-- DATA EXTRACT follows --

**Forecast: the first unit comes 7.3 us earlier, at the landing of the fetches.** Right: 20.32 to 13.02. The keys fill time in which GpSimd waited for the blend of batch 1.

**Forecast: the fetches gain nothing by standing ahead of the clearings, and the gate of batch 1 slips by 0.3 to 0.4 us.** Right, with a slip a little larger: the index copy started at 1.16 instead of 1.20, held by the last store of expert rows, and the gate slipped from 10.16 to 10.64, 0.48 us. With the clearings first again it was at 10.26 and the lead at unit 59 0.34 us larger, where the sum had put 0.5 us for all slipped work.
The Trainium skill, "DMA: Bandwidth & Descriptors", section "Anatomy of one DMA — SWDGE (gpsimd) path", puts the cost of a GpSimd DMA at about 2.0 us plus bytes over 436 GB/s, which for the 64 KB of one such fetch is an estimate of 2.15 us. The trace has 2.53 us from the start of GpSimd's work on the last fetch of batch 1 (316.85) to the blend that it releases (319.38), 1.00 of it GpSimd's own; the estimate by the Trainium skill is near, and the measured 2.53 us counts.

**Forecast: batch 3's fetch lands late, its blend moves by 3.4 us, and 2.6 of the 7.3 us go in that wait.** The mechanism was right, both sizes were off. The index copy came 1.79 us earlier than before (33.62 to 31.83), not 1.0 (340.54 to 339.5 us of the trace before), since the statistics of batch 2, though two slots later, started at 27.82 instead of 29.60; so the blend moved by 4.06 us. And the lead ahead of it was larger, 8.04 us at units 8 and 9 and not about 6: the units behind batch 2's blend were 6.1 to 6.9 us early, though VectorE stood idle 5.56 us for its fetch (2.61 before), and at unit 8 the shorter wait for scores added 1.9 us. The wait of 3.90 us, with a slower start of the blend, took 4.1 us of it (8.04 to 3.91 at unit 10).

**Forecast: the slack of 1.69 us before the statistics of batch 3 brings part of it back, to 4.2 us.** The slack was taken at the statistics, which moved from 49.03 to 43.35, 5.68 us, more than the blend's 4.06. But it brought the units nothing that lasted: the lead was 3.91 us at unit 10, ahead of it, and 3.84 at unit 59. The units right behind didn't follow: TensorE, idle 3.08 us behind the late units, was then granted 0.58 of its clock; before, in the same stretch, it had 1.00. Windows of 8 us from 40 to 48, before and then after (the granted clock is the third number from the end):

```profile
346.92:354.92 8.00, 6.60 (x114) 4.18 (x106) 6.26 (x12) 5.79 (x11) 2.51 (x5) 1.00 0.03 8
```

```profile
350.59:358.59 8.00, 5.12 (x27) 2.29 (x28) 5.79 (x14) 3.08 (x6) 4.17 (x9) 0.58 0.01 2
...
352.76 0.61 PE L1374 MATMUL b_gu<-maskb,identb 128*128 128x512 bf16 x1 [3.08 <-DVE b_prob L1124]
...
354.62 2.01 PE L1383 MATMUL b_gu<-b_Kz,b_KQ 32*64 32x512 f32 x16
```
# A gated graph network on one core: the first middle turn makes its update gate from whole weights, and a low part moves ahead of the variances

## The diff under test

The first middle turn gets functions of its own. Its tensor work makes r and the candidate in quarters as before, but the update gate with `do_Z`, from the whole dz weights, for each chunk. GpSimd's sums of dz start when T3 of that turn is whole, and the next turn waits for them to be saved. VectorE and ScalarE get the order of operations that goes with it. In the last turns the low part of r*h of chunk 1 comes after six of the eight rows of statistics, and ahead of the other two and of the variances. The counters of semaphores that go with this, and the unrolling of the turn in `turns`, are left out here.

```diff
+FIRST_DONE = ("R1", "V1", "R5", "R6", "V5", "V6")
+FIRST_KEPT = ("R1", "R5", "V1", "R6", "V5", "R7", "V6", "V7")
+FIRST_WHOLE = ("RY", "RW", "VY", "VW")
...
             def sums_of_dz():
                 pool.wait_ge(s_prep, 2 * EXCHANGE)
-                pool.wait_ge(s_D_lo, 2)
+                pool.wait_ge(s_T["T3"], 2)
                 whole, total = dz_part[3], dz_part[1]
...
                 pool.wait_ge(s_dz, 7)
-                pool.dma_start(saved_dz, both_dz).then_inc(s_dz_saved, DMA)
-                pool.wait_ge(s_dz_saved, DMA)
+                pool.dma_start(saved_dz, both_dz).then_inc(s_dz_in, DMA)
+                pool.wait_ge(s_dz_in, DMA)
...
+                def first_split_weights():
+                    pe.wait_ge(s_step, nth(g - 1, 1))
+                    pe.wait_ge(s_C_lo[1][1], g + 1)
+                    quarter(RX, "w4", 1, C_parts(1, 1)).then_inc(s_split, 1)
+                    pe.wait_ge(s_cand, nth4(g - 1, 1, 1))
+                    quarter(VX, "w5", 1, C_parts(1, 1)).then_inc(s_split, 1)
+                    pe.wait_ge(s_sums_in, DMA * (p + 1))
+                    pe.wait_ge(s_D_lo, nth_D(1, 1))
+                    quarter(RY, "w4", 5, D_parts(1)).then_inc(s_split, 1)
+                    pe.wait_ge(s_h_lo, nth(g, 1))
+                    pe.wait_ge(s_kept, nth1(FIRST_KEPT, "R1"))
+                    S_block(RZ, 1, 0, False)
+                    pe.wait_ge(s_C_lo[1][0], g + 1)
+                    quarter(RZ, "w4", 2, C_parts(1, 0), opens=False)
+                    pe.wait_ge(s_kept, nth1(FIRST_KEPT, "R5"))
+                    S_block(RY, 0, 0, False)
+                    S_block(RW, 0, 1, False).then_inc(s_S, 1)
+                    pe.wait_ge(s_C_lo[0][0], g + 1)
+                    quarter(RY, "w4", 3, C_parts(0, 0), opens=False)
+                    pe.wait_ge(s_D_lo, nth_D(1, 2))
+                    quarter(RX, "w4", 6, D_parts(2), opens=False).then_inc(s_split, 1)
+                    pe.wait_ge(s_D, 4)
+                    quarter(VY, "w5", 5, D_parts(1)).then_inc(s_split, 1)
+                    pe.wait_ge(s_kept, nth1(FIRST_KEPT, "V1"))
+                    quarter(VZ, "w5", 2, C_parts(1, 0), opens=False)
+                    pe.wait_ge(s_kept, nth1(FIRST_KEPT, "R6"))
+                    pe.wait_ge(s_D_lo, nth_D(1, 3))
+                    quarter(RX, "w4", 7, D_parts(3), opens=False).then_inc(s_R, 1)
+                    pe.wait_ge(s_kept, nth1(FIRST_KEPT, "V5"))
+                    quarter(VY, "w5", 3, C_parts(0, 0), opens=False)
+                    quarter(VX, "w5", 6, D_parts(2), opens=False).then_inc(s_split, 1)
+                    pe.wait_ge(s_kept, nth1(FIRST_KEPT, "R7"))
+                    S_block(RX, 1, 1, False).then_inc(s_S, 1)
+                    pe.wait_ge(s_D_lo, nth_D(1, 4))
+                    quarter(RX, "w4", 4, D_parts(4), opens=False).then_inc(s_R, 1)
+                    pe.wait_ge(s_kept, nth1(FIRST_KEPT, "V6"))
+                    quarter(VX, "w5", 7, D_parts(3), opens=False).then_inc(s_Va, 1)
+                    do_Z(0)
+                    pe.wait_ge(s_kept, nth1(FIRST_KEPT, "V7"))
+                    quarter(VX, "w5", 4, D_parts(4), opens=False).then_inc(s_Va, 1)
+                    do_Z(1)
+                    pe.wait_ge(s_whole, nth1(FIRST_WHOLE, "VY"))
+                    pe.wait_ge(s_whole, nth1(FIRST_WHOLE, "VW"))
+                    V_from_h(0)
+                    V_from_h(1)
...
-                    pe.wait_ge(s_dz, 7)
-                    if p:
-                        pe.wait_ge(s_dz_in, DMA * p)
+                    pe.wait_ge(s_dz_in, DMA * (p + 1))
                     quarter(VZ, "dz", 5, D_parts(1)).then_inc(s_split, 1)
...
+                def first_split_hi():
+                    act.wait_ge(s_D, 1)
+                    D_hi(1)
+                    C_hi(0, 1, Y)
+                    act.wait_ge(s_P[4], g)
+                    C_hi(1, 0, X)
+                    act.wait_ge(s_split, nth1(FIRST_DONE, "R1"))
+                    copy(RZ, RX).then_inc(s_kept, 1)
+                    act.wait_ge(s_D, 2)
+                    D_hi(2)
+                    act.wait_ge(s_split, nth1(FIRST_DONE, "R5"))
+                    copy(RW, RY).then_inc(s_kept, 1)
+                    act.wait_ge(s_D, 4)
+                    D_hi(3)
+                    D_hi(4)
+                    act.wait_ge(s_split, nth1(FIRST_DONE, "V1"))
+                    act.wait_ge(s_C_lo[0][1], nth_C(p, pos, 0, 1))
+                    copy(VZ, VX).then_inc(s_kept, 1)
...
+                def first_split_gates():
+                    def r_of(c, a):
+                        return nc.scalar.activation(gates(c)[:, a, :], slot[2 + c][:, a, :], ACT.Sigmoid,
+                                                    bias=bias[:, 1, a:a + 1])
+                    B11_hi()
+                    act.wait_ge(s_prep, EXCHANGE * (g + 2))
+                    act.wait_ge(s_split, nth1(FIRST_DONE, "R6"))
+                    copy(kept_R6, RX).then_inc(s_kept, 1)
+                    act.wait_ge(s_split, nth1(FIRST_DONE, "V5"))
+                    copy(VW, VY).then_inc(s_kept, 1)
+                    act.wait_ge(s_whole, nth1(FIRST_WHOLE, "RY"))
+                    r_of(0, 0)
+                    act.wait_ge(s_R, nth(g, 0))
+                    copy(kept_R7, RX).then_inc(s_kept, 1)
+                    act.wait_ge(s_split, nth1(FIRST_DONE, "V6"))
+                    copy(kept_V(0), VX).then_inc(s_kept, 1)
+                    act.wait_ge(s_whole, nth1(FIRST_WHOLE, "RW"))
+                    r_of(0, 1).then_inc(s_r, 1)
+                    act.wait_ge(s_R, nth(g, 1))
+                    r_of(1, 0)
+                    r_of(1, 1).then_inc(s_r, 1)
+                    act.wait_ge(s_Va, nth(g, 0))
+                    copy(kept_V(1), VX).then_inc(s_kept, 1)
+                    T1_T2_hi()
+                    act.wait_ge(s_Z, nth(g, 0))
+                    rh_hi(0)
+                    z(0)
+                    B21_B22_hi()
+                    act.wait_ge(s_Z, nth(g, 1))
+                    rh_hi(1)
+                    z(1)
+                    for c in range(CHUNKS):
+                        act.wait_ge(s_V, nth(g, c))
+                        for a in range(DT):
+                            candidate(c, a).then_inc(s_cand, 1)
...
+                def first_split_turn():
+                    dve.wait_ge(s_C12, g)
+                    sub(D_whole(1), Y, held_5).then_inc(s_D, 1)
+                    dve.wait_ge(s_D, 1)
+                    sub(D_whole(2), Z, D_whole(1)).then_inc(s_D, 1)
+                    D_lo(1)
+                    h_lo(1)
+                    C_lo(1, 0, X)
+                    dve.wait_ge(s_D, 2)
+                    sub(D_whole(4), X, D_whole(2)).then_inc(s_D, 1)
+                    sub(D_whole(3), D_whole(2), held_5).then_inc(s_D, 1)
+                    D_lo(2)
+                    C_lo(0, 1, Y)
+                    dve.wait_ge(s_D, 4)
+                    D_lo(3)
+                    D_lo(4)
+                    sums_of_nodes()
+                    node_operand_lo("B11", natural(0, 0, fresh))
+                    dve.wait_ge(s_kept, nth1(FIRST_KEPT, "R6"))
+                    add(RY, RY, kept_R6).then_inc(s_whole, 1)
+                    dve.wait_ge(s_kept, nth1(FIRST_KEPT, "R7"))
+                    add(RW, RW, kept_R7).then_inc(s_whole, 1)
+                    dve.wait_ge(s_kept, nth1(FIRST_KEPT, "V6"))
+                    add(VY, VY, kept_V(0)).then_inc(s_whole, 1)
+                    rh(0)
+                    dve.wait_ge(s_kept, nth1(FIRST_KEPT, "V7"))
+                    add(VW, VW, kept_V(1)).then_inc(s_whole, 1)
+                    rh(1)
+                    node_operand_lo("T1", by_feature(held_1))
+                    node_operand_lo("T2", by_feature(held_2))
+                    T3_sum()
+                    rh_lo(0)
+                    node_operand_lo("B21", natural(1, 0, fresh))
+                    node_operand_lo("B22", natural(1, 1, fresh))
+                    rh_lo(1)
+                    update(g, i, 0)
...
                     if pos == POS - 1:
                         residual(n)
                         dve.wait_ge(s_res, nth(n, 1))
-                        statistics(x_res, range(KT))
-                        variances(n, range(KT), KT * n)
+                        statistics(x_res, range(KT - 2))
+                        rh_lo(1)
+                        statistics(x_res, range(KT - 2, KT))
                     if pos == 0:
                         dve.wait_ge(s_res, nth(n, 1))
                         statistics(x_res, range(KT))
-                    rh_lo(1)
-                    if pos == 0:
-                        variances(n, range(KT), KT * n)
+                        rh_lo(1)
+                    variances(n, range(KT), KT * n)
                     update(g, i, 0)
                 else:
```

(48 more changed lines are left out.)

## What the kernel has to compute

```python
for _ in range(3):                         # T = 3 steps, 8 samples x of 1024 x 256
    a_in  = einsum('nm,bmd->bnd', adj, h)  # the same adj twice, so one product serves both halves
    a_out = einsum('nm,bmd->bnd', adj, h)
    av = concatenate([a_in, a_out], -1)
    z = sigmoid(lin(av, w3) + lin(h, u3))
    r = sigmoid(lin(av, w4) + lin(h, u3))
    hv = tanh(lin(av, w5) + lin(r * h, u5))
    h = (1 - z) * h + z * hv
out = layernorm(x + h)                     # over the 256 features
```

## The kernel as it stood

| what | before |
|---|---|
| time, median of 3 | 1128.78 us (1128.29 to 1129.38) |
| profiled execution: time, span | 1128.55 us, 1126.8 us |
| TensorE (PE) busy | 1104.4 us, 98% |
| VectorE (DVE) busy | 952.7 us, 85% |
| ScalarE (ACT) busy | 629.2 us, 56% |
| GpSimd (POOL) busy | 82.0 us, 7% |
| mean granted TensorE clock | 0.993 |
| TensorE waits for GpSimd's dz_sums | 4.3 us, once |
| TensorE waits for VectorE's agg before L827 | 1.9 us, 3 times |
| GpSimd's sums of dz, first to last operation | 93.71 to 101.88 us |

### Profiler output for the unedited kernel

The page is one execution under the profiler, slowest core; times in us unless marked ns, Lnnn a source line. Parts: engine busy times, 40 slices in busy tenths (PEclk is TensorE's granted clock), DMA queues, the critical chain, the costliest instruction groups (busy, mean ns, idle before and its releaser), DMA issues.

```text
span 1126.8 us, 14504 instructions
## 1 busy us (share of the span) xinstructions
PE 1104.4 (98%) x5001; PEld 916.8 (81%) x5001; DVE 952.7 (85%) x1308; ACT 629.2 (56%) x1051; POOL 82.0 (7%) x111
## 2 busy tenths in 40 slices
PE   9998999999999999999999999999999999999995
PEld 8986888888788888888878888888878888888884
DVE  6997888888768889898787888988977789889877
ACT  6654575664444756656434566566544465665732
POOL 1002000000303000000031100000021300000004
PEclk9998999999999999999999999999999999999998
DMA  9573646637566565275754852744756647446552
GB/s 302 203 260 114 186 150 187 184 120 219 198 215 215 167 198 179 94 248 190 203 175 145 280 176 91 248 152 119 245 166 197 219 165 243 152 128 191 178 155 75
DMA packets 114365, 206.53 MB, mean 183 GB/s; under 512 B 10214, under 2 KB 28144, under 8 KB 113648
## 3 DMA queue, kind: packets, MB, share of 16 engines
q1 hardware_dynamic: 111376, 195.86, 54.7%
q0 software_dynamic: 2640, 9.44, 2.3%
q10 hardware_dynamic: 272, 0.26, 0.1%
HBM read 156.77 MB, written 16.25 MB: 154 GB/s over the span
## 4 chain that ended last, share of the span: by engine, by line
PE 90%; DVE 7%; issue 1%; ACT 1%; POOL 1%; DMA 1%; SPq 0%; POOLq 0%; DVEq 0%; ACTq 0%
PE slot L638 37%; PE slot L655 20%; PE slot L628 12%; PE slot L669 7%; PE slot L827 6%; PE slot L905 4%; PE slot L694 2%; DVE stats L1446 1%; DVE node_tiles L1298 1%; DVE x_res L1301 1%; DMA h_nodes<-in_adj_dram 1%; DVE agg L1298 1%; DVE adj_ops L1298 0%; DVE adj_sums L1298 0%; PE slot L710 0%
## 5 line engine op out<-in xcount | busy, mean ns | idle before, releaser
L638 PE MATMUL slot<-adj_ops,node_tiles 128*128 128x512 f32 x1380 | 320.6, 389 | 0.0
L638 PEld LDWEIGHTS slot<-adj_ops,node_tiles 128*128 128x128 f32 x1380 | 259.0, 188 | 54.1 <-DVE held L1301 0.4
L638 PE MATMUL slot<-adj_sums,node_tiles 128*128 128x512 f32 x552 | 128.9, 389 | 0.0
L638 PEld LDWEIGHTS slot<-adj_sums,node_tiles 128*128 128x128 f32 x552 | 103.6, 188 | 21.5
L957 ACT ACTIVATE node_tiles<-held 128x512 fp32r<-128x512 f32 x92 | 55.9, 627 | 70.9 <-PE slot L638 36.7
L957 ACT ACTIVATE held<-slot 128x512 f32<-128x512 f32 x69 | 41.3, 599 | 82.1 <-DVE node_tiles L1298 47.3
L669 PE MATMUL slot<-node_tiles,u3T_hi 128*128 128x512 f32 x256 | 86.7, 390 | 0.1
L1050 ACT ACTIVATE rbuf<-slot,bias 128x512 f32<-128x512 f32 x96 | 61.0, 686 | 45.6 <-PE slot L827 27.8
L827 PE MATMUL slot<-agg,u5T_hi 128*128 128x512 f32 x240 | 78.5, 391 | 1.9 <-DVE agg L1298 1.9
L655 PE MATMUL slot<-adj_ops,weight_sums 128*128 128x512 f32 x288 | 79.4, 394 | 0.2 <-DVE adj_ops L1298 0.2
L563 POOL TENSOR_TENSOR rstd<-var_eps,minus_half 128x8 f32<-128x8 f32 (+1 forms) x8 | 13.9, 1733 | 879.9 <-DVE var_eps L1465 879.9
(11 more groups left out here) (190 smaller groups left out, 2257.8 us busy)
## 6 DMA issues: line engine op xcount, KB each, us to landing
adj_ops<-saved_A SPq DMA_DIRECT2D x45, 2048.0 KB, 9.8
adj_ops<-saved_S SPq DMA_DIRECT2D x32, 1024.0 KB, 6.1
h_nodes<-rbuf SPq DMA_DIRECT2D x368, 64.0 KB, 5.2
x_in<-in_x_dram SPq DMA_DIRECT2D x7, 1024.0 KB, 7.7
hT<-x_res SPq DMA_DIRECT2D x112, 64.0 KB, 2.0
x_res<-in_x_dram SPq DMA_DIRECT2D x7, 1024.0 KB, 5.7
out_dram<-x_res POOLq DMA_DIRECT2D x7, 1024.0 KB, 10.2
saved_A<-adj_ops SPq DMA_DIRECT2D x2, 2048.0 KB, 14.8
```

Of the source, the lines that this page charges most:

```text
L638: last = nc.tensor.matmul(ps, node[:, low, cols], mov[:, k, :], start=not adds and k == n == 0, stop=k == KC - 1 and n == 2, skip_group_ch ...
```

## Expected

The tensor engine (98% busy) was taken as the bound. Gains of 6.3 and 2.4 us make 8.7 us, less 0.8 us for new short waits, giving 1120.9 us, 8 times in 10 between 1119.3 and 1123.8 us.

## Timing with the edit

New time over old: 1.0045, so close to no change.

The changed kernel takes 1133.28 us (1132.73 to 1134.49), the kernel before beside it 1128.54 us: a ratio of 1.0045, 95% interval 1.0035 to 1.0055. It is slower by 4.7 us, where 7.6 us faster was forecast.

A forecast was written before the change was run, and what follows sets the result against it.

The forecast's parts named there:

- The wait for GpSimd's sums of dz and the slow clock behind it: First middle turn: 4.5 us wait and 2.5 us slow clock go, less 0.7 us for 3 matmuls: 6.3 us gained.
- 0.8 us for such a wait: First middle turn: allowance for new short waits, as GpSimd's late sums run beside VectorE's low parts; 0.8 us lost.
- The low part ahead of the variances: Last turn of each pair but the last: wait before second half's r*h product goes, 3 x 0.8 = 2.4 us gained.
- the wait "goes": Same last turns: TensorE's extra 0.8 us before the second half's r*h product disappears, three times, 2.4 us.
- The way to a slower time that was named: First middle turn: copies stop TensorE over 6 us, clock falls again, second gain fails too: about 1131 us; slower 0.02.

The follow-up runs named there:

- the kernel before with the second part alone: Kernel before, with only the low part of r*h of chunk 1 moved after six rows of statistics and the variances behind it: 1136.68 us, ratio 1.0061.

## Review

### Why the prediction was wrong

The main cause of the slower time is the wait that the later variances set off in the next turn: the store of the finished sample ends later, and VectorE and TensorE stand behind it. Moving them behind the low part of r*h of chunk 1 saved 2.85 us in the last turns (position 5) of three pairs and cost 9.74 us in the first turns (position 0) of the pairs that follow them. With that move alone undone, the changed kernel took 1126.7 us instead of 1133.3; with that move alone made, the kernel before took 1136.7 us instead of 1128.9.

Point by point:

-- DATA EXTRACT concluded --

WHAT TO DO:
Report the number of lines in the listing above that hold the word "tenths", and give no other text.

RESULT:
2